Les effets indésirables graves étaient rares, signe encourageant. Aucune complication cardiovasculaire n'a été observée dans ce petit essai. La petite dose a eu un taux d'événements indésirables inférieur à celui du protocole de dosage complet.
La longue demi-vie du CQ, à 20-60 jours, pourrait signifier qu'il a le potentiel de s'accumuler dans le corps. Pour évaluer l'effet cumulatif de l'accumulation de CQ à court terme, la concentration sérique a été mesurée dans un sous-groupe, à la fois pendant et après le traitement. La concentration sérique moyenne a augmenté lentement jusqu'à atteindre un maximum de 1,80 (± 0,49) μmol / L pendant la période de traitement, puis a diminué à 0,13 (± 0,08) μmol / L dans les 28 jours suivant l'arrêt du médicament.
Que montre l'étude?
Les chercheurs commentent les résultats: « Ces résultats indiquent que la chloroquine pourrait être efficace dans le traitement des patients atteints de COVID-19. » Cependant, les limites de la présente étude comprennent la situation d'urgence dans laquelle le traitement a été initié, ce qui a rendu impossible la conception d'une étude contrôlée randomisée; la différence dans l'expérience clinique avec le traitement de l'infection virale aux deux périodes (CQ étant significativement plus tardif que non-CQ); et la période de maladie plus longue avant le début du CQ, ce qui signifie que les patients étaient peut-être déjà en voie de guérison. L'atténuation du virus pourrait également être un facteur.
Comparée aux résultats d'autres études évaluant l'innocuité et l'efficacité clinique du CQ ou de l'hydroxychloroquine (HCQ), la présente étude a inclus des patients plus jeunes et généralement plus sains. Cela nécessite des essais prospectifs randomisés pour valider les présents résultats.

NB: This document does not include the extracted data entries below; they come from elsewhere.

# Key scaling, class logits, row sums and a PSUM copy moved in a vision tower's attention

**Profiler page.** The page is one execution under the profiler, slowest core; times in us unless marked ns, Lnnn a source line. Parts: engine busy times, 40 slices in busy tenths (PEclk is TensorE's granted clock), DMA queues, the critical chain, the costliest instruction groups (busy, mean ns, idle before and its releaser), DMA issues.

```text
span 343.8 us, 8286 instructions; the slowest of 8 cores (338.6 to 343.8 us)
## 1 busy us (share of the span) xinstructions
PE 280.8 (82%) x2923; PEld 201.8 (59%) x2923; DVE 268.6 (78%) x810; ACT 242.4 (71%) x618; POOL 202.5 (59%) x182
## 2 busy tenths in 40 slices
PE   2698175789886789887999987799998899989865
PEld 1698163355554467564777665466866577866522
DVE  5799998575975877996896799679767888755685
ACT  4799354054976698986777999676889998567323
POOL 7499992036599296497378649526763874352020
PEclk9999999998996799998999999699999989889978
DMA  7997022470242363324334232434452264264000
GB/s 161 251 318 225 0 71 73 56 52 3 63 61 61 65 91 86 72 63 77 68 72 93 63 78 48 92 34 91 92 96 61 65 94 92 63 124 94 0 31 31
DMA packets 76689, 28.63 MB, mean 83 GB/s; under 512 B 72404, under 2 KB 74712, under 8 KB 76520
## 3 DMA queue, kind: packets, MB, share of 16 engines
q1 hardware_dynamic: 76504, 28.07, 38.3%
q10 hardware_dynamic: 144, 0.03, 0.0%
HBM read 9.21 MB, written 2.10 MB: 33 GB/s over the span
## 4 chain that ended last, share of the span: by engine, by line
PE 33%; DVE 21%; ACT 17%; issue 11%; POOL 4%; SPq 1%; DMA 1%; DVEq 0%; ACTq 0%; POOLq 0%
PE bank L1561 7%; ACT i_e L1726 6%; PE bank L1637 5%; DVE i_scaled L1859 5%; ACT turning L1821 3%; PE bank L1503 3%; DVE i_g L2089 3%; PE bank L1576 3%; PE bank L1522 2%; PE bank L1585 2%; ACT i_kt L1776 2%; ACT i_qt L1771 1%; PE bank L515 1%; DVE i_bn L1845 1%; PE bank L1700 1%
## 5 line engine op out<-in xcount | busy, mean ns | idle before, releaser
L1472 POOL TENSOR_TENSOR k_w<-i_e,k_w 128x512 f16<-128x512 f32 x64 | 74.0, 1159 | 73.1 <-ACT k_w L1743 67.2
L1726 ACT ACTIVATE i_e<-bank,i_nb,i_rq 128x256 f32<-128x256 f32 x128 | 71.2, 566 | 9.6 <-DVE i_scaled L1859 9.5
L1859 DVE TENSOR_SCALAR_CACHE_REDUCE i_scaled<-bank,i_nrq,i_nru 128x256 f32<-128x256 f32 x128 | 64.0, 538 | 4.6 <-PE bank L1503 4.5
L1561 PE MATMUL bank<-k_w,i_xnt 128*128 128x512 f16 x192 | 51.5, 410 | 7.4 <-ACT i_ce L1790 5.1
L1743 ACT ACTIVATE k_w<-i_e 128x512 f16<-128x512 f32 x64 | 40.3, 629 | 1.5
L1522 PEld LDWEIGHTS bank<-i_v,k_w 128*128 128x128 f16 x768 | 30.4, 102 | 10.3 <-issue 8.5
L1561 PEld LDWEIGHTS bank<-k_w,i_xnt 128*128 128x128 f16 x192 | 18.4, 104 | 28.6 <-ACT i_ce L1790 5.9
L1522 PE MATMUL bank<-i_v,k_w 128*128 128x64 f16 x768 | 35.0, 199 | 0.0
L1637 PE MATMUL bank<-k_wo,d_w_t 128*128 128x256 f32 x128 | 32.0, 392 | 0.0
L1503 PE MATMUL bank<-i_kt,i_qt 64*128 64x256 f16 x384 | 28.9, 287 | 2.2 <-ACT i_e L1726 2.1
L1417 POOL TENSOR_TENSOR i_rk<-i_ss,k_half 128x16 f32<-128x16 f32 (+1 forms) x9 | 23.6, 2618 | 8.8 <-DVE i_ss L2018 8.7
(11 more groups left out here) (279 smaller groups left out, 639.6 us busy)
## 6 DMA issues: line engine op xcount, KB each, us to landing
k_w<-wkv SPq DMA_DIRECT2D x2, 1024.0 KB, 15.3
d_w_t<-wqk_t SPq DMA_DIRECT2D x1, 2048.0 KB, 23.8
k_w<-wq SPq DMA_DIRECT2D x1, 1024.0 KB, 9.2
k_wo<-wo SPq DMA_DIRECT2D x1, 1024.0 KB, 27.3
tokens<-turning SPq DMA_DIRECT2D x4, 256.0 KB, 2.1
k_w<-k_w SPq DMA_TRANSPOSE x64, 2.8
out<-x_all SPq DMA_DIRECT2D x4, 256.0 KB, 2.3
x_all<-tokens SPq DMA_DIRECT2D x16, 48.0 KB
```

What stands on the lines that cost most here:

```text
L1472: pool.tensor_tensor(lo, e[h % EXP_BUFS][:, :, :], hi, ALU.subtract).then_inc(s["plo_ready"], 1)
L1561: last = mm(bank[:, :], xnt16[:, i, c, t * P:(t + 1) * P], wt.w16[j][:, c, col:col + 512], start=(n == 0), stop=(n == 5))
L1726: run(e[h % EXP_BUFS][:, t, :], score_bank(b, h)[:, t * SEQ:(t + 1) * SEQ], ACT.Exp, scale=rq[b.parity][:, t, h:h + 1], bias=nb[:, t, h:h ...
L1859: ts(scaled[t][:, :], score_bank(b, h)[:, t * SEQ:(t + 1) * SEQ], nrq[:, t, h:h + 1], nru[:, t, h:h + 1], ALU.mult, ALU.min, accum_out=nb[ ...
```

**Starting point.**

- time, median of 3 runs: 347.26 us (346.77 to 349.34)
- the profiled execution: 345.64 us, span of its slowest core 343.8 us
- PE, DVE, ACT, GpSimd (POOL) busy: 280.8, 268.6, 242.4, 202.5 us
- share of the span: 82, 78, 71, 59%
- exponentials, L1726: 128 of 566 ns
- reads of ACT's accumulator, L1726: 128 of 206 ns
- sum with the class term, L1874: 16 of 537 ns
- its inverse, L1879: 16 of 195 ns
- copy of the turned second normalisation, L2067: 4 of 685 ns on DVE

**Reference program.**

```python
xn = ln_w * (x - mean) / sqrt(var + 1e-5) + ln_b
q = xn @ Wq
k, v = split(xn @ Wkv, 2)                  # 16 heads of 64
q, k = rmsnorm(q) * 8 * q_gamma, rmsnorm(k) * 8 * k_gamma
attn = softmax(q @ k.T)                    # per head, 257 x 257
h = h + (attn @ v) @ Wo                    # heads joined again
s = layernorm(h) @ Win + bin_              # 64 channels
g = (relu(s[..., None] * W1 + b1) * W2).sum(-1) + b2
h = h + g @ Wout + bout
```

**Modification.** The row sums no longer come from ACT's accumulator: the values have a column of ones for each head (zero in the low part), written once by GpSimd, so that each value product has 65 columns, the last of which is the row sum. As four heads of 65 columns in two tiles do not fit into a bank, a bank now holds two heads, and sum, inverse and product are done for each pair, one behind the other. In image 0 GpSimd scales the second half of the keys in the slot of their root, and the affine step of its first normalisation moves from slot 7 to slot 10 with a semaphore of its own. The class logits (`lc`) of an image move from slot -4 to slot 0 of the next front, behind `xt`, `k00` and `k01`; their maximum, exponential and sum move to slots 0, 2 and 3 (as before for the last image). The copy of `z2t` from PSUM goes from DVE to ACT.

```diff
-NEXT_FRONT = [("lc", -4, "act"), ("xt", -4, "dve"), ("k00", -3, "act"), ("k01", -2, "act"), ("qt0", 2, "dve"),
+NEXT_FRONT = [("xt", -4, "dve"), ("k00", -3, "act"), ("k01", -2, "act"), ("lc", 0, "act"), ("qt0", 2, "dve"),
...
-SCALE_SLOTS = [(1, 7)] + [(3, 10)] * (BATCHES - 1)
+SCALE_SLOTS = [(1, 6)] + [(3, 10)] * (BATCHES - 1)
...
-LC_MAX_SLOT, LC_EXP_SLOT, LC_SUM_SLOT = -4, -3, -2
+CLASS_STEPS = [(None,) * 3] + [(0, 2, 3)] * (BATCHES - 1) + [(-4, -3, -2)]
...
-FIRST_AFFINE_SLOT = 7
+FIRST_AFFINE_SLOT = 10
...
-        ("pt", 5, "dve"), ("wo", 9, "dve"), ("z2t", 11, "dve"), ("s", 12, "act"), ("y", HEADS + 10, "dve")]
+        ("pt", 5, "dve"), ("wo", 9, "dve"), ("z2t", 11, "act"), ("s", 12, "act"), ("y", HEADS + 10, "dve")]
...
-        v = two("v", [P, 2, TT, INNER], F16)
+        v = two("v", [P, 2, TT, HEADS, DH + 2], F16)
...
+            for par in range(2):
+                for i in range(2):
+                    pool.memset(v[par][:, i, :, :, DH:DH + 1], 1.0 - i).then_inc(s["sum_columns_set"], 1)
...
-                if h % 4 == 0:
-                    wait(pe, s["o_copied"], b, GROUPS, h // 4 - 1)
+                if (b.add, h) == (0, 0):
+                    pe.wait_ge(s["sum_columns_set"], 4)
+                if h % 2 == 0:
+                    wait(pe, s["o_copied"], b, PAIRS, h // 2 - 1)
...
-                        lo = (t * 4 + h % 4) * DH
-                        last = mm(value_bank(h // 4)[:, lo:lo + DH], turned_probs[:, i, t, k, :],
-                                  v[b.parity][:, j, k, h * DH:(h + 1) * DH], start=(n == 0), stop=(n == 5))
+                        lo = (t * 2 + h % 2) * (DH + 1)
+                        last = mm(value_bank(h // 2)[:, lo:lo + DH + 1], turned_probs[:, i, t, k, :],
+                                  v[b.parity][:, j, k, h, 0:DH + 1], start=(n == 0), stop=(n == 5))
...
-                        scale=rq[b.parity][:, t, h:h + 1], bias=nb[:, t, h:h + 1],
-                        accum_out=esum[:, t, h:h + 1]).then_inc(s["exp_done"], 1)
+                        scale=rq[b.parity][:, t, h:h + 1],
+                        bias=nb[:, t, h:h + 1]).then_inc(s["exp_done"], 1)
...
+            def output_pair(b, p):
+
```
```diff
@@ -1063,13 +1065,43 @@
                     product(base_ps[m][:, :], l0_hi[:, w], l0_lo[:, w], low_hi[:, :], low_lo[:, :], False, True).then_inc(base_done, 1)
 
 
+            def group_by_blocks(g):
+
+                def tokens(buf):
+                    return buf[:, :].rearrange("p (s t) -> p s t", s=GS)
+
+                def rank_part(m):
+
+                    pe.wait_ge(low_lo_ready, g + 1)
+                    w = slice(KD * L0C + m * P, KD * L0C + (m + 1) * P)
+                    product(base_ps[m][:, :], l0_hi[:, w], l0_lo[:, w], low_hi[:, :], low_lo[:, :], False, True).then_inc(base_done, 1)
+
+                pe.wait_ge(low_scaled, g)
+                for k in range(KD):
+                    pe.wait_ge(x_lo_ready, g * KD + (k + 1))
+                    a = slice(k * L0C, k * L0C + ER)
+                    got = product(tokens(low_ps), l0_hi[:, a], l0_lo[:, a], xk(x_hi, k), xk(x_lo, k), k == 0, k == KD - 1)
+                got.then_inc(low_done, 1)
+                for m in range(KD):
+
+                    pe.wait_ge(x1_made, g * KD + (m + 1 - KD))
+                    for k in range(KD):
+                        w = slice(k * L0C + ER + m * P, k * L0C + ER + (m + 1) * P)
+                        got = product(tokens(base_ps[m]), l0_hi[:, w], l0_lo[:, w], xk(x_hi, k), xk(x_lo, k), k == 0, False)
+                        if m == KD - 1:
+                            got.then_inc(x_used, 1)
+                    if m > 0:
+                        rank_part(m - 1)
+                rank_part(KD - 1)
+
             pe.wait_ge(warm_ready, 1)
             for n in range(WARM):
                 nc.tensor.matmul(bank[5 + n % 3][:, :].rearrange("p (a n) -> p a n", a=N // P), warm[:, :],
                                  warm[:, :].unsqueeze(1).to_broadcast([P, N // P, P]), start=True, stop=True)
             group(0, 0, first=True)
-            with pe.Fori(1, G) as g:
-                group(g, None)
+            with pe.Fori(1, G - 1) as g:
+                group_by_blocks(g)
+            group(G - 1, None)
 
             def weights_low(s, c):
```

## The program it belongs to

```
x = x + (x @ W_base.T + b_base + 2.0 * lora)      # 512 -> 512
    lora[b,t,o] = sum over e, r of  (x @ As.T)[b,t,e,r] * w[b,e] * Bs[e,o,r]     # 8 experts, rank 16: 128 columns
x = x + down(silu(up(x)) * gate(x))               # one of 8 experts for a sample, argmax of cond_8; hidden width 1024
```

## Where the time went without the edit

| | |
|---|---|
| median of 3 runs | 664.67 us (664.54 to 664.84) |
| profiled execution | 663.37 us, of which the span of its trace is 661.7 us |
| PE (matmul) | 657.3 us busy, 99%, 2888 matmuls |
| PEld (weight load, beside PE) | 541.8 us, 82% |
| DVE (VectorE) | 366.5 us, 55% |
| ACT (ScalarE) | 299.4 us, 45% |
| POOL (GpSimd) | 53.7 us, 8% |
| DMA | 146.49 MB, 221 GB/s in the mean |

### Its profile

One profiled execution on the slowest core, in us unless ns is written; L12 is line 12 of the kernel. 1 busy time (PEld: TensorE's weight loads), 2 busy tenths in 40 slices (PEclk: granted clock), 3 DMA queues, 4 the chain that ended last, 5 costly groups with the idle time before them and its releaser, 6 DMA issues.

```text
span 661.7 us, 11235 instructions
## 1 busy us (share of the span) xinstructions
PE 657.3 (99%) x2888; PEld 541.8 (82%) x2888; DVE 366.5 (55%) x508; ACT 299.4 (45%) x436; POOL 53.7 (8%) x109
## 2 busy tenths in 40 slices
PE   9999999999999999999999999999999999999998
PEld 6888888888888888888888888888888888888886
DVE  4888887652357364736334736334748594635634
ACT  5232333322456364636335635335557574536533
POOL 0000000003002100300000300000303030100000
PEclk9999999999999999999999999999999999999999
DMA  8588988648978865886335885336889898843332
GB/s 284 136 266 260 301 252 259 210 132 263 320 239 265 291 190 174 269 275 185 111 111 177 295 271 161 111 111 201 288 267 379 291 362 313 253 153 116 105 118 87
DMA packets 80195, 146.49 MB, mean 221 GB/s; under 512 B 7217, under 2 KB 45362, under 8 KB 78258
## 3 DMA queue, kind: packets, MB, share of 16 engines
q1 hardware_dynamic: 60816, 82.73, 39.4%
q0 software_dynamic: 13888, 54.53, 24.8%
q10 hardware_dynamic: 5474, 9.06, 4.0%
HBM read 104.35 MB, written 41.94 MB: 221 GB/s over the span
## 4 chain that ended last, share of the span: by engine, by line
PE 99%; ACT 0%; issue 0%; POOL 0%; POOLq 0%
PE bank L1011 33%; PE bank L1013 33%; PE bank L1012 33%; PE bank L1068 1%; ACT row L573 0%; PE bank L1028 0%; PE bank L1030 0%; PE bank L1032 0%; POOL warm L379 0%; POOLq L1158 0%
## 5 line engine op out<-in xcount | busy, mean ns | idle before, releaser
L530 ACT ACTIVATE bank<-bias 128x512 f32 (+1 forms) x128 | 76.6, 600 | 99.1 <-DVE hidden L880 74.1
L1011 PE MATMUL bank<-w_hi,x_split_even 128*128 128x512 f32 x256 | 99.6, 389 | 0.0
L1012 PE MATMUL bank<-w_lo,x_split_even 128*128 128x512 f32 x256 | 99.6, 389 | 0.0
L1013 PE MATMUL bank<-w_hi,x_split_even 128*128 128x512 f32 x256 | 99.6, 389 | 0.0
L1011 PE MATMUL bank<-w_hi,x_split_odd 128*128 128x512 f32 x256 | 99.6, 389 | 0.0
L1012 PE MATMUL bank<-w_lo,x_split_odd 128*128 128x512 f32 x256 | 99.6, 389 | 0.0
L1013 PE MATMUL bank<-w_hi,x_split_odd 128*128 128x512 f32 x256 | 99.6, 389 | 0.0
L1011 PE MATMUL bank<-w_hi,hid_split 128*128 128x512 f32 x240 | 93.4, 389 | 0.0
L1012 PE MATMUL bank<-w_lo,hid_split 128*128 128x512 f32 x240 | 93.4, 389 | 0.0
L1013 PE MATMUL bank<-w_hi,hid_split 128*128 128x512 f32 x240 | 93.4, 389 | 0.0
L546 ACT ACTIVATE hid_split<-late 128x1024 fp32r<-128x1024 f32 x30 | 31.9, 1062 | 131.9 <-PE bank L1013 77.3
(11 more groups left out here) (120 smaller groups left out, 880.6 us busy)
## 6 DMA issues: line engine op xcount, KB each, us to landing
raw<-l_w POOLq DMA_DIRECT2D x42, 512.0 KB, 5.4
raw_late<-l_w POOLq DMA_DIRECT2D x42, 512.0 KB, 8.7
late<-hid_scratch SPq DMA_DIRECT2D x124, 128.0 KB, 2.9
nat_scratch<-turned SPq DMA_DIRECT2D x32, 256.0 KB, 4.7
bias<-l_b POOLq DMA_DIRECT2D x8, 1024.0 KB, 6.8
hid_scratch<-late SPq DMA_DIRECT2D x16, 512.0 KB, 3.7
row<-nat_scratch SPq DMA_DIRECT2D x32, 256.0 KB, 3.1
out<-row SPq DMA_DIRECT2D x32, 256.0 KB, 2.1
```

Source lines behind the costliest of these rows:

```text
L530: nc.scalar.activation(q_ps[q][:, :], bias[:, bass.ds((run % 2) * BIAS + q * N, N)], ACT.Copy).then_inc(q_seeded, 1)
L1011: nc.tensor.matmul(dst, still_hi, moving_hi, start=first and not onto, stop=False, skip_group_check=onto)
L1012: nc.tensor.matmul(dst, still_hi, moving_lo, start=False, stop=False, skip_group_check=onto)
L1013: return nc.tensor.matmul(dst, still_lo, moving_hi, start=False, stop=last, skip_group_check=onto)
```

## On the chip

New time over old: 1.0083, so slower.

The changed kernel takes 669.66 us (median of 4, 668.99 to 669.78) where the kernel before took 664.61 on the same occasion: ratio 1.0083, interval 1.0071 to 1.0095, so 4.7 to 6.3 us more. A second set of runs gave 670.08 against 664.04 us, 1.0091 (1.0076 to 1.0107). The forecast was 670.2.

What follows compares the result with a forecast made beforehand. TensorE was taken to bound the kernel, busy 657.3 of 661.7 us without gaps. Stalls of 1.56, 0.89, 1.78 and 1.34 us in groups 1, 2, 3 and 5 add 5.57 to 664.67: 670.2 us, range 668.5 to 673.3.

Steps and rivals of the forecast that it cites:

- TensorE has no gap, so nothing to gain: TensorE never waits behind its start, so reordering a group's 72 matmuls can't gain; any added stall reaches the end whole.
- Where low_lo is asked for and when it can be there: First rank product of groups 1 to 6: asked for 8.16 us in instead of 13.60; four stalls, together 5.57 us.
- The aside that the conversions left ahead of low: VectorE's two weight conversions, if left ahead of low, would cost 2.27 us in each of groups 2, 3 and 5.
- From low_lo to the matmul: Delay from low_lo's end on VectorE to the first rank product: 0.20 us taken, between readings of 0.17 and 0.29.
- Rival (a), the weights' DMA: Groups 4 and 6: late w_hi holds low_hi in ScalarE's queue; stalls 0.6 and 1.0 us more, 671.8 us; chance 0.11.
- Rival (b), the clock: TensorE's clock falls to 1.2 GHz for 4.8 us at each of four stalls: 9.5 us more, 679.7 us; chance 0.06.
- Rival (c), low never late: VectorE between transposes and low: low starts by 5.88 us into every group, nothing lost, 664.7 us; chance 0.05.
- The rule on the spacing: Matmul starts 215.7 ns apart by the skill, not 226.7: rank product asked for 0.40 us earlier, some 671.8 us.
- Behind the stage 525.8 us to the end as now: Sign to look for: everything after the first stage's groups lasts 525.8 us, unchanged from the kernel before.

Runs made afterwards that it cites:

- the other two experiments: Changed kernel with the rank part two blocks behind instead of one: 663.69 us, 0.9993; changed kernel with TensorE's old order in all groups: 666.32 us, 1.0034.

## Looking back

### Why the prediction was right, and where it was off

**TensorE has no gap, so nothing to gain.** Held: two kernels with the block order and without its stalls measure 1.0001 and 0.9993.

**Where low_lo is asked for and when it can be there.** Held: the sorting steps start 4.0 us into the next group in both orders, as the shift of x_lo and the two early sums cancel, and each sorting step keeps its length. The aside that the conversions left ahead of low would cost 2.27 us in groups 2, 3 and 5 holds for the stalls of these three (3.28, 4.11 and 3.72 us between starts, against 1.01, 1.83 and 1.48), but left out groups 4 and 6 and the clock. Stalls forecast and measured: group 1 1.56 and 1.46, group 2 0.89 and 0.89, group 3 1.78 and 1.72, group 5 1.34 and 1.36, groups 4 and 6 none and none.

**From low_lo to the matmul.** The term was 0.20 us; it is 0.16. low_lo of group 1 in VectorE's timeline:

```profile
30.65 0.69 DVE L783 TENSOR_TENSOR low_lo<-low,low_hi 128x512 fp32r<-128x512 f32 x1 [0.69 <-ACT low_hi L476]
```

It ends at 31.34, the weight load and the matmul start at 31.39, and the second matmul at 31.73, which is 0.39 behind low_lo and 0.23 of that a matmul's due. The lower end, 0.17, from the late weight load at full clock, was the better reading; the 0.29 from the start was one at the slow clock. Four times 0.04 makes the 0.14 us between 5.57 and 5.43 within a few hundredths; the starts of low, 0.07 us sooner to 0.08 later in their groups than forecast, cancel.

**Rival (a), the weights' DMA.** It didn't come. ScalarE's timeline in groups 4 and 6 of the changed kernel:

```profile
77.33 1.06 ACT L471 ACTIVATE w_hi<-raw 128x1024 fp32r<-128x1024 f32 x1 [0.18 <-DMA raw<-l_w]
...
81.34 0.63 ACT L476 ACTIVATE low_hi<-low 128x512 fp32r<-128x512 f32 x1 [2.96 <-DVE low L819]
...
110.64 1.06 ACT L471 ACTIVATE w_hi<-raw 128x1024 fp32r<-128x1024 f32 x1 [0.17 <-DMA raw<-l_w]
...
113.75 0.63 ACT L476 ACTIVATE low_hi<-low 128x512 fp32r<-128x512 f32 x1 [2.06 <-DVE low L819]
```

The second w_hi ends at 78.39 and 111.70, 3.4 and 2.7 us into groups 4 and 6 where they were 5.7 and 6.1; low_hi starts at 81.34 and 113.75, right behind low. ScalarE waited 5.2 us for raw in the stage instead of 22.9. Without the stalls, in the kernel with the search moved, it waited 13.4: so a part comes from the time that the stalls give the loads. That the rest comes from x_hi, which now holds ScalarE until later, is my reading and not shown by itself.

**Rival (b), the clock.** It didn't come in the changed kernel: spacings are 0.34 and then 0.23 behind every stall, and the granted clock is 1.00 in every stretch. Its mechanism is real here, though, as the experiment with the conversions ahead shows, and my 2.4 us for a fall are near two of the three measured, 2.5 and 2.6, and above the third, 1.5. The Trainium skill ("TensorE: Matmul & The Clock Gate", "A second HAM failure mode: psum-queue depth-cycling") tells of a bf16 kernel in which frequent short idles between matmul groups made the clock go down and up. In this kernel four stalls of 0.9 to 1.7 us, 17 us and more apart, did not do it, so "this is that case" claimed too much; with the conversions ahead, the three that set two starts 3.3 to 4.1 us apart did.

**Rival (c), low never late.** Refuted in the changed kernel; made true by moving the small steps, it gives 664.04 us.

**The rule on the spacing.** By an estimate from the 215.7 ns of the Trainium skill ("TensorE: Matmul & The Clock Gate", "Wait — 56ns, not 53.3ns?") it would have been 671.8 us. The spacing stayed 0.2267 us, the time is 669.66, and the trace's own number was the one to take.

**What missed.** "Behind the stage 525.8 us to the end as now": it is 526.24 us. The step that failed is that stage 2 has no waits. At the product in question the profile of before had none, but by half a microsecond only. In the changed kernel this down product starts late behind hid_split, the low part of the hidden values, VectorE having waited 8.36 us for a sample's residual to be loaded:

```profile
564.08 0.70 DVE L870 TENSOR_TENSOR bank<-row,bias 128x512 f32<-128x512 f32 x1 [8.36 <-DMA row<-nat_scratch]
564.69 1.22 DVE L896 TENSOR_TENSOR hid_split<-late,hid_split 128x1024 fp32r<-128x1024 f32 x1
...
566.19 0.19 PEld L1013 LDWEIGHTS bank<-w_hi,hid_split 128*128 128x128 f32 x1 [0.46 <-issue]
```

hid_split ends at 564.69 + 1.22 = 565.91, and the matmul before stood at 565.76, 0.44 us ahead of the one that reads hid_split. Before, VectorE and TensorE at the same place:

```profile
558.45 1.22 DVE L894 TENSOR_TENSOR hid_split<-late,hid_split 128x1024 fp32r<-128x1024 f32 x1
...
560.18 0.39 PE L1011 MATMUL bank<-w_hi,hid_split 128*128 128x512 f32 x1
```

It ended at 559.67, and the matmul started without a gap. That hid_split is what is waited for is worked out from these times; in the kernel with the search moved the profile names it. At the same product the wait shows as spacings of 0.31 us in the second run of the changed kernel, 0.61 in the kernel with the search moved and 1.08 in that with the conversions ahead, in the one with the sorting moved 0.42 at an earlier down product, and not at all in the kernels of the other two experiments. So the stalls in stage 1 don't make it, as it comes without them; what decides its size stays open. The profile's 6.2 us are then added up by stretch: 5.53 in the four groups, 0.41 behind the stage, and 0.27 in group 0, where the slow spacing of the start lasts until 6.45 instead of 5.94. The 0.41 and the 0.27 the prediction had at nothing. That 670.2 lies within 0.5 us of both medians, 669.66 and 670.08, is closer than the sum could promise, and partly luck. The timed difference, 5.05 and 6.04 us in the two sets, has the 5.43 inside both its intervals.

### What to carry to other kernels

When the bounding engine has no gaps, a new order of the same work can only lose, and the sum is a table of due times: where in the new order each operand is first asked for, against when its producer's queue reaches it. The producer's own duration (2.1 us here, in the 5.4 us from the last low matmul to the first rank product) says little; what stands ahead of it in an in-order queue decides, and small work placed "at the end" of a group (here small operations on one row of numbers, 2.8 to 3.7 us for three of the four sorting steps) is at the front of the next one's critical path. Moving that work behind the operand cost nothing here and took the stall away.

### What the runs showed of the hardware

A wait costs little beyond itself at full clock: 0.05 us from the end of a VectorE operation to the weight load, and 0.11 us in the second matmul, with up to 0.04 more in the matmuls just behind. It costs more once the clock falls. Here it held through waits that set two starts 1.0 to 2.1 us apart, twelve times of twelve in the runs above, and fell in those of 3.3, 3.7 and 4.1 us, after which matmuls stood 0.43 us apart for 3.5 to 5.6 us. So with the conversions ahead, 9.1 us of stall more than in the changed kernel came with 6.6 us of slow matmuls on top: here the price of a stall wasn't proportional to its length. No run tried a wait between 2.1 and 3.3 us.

Les enquêteurs recommandent une étude plus approfondie du potentiel prophylactique et thérapeutique du CQ dans des essais contrôlés randomisés, afin de déterminer la bonne dose, le bénéfice du médicament en cas de maladie grave et dans d'autres situations que dans les établissements médicaux avancés. Cela permettra de savoir si CQ a quelque chose à offrir dans la gestion de cette pandémie.
*Avis important
medRxiv publie des rapports scientifiques préliminaires qui ne sont pas évalués par des pairs et, par conséquent, ne sont pas considérés comme concluants, guident la pratique clinique / les comportements liés à la santé, ou sont traités comme des informations établies.